Com a recente aprovação no Senado, a Fenaj e os sindicatos a ela associados lograram um primeiro êxito em sua tática de enxugar ou de tornar menos explícitos os temas mais polêmicos da proposta do CFJ, como apontei em outro artigo, em 2004: controle e fiscalização das empresas jornalísticas, a definição das funções da carreira e a exigência do diploma de jornalismo para ingresso na profissão, e a delicada relação entre a ética profissional dos jornalistas e a atribuição do chamado ‘poder de polícia’ [ver ‘Como a Fenaj esvaziou o debate sobre o CFJ‘, neste Observatório, 28/9/2004].
Junta militar
A forma com a qual foi retirado da Câmara dos Deputados o projeto de lei do CFJ chocou até mesmo muitos opositores da iniciativa da criação desse órgão. Acreditava-se que, bem ou mal, a colocação desse tema na pauta do Legislativo havia provocado uma discussão que era necessária sobre a regulamentação da profissão de jornalista no Brasil. Acuado pela ferrenha oposição das empresas de comunicação, o governo acabou cedendo às pressões e retirou o projeto.

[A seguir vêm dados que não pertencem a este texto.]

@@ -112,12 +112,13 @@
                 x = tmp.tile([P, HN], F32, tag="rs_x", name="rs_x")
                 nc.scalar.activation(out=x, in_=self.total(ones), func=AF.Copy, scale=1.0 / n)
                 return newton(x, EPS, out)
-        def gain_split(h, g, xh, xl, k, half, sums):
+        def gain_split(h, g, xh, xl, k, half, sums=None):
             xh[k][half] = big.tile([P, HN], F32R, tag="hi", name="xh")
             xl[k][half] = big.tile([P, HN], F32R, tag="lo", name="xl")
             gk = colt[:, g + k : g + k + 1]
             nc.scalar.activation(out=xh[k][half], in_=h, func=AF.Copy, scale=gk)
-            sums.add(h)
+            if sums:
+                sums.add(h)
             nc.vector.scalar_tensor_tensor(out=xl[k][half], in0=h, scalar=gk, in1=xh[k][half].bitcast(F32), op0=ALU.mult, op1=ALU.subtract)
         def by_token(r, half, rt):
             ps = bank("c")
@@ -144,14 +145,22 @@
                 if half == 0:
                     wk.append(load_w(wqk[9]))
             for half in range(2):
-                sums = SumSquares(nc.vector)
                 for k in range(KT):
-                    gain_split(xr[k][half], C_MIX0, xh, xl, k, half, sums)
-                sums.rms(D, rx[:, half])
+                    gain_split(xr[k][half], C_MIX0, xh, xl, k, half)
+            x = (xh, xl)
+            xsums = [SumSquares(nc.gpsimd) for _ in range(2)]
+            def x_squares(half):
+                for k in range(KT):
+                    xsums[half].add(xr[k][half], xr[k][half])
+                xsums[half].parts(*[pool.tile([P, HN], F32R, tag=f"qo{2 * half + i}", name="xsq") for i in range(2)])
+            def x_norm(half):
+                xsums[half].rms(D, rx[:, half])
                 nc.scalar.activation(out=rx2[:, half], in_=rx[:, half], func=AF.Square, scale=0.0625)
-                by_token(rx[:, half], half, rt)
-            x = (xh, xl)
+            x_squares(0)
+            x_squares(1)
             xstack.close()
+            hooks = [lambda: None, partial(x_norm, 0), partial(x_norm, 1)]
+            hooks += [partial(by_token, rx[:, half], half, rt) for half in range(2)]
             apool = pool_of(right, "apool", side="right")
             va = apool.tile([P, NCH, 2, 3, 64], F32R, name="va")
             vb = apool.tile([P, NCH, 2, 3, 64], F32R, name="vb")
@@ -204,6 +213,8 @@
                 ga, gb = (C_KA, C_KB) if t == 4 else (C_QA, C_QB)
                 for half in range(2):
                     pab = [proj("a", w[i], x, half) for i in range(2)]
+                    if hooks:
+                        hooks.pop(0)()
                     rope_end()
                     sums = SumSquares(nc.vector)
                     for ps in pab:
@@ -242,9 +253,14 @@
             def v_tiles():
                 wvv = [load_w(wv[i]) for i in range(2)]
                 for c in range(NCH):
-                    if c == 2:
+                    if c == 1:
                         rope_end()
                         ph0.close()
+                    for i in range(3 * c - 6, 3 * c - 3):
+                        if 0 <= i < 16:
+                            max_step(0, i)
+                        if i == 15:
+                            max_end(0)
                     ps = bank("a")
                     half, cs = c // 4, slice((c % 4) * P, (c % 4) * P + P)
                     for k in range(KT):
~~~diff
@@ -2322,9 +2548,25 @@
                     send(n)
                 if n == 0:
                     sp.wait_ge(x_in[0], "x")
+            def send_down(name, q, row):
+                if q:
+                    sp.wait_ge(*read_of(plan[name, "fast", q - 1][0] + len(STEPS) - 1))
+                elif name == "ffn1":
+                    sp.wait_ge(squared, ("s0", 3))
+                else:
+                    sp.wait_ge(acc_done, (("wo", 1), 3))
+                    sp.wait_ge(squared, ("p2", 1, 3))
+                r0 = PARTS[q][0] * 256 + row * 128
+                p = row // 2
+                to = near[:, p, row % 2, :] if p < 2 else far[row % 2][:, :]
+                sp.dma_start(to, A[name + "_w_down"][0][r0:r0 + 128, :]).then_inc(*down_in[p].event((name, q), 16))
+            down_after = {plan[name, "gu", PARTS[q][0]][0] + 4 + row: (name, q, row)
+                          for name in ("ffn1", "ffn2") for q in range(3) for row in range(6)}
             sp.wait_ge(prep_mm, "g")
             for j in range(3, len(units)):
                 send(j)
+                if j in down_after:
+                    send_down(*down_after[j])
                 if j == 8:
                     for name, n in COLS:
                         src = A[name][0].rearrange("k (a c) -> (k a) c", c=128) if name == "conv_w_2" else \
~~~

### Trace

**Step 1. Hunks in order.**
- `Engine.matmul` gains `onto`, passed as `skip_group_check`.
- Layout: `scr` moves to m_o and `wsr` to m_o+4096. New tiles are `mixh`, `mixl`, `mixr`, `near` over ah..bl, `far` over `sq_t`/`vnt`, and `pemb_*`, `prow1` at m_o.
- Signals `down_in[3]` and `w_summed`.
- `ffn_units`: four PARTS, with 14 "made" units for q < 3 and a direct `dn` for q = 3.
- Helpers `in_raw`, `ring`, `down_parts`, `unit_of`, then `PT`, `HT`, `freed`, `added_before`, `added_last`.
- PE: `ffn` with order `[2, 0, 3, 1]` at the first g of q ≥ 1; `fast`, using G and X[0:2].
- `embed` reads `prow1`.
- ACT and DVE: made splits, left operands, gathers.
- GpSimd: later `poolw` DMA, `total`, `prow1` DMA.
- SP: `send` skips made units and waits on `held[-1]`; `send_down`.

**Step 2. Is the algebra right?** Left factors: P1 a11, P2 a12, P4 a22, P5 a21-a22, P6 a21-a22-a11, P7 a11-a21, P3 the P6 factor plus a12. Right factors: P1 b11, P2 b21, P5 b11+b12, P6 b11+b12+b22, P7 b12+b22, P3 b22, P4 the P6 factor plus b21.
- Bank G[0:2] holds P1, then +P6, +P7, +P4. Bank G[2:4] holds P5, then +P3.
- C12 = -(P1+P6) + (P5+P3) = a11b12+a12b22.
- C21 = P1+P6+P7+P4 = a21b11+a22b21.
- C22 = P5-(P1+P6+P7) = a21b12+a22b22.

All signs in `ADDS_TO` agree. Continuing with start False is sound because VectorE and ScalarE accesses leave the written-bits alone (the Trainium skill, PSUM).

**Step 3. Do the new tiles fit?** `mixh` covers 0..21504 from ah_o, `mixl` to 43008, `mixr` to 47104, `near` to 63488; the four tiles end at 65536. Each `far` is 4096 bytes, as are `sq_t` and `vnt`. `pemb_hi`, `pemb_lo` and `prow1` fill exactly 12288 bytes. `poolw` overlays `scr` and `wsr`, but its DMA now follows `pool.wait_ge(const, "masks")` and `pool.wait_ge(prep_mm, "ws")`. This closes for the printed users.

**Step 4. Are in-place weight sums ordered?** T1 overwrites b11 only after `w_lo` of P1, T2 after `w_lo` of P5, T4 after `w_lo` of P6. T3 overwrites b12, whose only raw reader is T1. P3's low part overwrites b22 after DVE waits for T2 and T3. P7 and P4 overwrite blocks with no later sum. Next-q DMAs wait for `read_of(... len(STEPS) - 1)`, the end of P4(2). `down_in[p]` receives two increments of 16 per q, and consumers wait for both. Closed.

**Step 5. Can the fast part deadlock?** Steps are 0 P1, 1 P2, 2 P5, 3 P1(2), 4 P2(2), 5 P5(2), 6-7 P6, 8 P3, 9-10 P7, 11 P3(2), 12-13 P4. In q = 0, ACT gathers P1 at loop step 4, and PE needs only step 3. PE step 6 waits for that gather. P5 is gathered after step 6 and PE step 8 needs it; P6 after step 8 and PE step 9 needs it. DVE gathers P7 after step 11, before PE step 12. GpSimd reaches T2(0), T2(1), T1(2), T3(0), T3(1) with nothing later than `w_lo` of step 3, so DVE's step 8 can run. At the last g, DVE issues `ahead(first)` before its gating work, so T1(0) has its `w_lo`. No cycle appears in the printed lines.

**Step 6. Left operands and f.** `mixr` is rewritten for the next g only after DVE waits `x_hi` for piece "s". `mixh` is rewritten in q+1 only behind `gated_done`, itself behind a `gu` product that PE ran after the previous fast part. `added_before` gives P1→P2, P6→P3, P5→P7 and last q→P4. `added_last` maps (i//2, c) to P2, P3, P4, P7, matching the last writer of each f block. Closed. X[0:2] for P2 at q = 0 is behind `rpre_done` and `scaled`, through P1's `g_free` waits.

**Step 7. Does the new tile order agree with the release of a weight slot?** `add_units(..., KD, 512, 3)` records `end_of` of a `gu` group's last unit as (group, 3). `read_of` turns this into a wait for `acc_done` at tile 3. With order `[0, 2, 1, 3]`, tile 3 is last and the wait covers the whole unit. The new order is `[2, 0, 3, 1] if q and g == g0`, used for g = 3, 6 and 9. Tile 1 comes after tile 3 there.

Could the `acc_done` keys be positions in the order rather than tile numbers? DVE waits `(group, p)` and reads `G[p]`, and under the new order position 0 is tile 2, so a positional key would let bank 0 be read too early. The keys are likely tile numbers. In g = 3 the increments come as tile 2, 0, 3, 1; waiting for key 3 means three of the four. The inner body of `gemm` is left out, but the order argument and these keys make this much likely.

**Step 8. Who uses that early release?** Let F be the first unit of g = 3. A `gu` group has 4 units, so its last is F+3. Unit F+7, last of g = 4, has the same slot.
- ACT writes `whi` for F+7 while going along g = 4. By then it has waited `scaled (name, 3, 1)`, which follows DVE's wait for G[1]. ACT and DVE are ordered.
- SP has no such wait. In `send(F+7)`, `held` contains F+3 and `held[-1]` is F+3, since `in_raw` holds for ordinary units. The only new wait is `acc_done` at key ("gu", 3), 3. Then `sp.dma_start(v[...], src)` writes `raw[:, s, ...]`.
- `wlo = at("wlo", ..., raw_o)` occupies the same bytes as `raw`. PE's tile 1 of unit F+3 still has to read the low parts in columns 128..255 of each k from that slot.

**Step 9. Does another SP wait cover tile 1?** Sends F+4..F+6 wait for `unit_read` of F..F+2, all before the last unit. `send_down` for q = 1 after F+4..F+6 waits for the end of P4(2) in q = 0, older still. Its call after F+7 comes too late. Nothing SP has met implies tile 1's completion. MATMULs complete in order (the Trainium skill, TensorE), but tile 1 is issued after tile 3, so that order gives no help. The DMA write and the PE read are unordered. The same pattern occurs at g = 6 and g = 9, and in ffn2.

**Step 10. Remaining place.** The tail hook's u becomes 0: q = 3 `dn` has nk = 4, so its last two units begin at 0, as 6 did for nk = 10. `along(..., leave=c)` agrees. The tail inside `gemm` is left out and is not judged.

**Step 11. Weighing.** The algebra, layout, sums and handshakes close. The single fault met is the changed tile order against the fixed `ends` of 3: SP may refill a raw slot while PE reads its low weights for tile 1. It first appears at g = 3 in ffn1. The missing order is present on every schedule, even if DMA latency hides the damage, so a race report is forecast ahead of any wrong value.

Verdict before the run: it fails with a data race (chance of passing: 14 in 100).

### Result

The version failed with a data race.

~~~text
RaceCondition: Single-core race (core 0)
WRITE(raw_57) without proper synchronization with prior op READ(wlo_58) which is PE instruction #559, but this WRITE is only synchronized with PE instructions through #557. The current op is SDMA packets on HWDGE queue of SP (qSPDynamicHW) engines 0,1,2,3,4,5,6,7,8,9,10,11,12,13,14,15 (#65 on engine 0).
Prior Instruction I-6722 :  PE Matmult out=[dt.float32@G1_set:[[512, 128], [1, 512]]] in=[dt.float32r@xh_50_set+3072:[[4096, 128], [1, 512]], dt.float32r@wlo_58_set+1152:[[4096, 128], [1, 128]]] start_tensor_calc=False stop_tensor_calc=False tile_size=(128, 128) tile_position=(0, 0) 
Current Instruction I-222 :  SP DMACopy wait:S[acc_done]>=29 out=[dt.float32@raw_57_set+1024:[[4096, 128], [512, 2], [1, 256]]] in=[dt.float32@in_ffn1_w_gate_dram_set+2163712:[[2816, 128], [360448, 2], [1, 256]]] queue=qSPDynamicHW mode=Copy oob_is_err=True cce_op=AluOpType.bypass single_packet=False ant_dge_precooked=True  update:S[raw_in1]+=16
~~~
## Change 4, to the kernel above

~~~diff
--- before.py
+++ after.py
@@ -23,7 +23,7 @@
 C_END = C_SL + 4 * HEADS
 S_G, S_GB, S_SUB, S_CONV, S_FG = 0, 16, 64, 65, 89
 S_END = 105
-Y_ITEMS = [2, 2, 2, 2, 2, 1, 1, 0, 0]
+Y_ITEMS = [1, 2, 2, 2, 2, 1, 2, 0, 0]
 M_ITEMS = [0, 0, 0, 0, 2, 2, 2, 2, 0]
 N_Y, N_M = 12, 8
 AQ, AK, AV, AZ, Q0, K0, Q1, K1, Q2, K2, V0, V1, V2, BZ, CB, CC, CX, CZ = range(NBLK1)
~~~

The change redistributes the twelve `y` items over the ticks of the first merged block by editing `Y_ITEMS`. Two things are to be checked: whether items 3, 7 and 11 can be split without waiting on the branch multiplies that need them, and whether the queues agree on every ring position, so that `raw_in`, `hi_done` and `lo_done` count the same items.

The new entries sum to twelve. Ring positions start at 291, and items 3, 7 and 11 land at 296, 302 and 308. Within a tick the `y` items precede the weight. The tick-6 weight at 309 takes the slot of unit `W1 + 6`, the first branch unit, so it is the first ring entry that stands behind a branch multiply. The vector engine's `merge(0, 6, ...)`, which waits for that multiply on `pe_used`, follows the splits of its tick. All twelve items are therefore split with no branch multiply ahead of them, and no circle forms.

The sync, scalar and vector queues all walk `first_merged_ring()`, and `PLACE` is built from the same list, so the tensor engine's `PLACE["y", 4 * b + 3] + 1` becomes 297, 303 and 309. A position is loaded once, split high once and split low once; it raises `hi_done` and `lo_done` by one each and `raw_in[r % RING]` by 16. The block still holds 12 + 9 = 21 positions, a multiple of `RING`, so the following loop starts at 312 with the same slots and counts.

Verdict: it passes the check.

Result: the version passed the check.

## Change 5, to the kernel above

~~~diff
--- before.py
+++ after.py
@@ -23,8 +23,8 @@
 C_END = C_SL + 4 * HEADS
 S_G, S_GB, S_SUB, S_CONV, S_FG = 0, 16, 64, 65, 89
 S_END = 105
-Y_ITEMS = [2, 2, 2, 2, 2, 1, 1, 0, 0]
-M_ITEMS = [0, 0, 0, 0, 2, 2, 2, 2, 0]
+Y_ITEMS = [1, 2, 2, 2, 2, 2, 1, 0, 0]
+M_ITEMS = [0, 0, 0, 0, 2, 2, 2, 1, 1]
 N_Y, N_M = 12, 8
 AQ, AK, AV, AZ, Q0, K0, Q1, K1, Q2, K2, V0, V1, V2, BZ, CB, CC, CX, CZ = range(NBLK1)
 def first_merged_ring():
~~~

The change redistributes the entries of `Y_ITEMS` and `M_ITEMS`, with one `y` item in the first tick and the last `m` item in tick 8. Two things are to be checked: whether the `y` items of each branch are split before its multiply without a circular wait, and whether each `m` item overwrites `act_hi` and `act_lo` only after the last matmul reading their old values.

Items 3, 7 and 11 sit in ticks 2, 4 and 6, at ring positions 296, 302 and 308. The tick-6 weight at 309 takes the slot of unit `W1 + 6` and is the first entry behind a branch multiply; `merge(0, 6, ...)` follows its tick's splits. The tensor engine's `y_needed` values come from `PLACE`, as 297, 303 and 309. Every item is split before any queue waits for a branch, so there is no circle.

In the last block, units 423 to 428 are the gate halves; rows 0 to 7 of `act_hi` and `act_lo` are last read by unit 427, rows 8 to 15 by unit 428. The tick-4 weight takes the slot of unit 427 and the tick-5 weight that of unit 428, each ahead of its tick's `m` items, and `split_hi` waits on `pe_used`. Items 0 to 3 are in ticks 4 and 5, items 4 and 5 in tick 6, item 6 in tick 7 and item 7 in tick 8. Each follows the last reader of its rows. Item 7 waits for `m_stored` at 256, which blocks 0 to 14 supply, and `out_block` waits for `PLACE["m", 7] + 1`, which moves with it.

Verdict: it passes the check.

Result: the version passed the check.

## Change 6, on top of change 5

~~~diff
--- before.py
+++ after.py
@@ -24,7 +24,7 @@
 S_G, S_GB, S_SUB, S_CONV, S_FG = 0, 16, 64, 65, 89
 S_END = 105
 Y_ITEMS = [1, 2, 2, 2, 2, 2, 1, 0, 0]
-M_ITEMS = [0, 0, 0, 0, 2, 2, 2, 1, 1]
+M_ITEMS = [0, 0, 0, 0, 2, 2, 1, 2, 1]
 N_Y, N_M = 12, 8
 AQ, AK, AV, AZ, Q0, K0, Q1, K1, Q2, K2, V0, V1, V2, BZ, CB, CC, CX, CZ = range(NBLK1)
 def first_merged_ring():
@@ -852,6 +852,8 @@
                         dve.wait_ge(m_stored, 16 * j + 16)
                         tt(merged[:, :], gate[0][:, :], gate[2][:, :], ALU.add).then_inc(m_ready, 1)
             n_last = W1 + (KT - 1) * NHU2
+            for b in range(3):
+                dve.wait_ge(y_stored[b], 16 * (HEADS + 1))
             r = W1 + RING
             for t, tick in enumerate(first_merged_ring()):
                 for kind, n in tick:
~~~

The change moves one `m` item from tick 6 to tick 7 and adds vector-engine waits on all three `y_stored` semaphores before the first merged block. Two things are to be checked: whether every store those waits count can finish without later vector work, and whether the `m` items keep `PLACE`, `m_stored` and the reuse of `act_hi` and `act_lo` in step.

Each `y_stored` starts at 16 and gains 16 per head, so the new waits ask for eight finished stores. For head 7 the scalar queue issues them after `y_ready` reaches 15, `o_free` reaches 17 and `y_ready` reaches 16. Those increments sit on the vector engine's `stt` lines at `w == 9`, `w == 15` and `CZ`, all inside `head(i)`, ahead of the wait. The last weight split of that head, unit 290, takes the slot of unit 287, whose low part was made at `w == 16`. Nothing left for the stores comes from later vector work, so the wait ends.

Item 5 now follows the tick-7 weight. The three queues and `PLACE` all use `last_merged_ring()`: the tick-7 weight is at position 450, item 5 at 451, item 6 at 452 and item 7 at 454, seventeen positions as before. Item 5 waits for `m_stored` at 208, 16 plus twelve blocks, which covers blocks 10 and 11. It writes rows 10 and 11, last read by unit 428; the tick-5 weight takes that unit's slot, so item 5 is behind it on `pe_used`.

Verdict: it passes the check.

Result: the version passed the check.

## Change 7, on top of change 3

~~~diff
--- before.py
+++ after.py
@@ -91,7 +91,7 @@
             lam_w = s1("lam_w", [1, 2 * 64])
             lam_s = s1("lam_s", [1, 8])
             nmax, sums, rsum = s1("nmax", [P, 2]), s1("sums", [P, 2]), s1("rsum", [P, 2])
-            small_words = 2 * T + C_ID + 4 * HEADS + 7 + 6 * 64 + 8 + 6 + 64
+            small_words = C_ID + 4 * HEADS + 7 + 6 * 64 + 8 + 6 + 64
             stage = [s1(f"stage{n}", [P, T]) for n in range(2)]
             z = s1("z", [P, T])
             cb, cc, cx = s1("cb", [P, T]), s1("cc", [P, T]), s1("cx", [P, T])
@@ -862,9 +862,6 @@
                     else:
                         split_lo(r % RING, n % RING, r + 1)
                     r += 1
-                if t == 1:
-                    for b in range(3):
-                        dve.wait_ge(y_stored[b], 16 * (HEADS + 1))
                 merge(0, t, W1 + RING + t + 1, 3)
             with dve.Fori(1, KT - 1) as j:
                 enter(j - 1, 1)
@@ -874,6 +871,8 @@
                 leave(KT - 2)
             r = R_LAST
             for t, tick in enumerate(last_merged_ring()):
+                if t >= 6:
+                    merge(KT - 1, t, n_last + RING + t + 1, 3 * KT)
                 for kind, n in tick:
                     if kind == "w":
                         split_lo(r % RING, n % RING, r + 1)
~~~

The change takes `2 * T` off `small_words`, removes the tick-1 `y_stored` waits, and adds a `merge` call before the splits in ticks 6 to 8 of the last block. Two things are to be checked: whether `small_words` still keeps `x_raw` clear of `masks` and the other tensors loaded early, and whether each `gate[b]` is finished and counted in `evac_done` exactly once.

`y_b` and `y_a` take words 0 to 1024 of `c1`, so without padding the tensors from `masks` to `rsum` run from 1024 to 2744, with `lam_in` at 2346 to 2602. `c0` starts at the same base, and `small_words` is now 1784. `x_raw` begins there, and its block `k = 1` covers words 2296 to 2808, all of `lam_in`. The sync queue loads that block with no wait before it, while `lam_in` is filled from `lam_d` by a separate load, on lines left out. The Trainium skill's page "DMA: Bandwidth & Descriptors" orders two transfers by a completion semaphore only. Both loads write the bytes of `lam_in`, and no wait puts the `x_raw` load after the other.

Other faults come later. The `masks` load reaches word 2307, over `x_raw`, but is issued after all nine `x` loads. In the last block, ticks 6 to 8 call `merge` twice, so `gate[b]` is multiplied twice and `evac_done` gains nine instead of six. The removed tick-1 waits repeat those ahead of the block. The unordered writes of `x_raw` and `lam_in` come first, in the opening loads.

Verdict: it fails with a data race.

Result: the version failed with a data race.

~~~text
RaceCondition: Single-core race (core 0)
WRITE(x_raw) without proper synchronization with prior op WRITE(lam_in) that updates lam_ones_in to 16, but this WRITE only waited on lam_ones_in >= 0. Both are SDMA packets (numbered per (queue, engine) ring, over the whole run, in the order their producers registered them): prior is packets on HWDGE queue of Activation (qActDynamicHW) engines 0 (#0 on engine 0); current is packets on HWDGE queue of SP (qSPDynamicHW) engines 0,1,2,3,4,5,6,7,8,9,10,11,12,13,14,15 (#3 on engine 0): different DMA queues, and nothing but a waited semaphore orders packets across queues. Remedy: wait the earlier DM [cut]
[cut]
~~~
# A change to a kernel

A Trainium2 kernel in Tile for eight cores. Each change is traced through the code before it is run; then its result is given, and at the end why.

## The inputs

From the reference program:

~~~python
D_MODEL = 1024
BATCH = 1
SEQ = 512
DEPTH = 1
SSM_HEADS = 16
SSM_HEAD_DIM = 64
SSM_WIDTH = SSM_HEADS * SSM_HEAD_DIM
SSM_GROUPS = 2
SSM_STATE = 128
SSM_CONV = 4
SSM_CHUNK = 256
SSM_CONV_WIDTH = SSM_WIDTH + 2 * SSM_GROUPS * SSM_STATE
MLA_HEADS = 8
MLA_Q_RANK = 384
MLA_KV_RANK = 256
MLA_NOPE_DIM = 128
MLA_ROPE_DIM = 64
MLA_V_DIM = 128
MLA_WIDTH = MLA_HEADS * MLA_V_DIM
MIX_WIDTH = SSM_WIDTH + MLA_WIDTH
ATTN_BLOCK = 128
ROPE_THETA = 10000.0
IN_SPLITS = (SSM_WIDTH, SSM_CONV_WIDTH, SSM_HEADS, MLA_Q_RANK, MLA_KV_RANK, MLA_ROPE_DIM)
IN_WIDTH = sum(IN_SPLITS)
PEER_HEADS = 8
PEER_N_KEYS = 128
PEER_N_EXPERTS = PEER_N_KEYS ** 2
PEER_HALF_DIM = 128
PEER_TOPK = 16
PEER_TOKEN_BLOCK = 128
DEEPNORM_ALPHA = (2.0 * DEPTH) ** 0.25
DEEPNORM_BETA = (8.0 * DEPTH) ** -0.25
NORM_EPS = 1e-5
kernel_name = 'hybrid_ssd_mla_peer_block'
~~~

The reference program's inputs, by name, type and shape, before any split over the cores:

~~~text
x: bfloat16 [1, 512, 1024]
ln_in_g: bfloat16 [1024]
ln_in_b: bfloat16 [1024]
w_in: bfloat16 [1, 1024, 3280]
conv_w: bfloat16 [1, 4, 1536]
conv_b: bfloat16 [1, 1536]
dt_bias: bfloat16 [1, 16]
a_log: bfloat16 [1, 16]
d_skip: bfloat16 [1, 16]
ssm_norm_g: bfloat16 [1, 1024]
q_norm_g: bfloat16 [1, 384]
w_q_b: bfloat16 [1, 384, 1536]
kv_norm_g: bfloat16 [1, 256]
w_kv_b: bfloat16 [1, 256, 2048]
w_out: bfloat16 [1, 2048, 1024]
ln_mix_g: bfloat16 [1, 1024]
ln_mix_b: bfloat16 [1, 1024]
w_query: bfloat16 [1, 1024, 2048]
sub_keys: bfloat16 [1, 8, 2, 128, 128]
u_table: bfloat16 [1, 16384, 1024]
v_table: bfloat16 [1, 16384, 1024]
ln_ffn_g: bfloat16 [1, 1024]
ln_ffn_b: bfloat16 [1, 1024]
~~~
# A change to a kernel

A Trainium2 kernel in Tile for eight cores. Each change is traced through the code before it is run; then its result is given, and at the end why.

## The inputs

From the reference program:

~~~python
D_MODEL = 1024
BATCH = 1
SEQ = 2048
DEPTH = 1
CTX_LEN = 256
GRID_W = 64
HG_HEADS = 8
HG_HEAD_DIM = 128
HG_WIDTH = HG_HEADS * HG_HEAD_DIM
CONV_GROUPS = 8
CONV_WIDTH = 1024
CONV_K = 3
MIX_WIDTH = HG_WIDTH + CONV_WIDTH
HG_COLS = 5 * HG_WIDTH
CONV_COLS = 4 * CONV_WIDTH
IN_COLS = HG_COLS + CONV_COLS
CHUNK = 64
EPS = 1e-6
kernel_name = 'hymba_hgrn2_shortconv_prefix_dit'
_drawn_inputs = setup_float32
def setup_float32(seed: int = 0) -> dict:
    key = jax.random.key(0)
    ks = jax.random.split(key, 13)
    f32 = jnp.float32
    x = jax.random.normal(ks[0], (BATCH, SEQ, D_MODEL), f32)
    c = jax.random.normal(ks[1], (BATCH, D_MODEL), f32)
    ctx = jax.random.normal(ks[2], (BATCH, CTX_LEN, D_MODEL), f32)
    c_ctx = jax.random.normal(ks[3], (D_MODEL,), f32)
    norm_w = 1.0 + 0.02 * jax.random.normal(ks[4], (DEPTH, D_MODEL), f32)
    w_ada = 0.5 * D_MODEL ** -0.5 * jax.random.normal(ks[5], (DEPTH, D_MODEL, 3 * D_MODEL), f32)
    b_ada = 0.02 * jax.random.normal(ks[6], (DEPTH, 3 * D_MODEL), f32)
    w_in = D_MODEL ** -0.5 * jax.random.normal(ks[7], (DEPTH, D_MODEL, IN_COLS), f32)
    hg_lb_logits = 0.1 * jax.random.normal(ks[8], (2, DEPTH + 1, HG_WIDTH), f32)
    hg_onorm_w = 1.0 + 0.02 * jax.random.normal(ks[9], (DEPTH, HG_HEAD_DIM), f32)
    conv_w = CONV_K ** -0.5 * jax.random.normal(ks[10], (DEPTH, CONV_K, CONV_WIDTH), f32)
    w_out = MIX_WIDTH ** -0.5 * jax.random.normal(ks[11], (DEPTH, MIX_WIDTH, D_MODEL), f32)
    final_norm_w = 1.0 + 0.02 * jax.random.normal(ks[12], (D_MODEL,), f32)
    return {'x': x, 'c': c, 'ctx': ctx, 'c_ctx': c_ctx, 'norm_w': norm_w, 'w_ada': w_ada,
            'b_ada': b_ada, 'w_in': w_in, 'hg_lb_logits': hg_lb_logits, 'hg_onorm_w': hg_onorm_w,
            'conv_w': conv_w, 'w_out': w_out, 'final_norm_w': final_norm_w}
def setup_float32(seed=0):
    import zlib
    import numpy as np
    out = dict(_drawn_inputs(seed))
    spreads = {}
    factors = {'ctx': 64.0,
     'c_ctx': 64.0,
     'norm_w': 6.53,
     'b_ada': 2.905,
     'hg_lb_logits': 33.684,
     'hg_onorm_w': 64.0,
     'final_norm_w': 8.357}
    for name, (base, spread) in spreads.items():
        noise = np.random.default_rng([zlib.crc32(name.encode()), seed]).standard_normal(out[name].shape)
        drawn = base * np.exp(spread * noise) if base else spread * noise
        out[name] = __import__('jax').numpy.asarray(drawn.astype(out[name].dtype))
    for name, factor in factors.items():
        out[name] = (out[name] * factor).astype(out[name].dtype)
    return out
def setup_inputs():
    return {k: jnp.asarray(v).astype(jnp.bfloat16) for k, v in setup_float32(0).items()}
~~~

Se, por um lado, o patronato se mostrou intransigentemente disposto a matar o problema sem discussão, por outro lado, os sindicalistas também deixaram claro mais uma vez que não se incomodam em apelar para a astúcia em detrimento do debate.
Ironicamente, no antagonismo entre capital e trabalho ao sul do Equador, o lado sindical atua para revigorar um decreto-lei que, não bastasse ser considerado por eminentes juristas como não recepcionado pela Constituição de 1988, também não se fundamenta em nenhuma lei, mas apenas no AI-5 e no AI-16; e também não foi assinado por nenhum presidente, mas somente pela junta militar que governou o país com o Congresso Nacional fechado.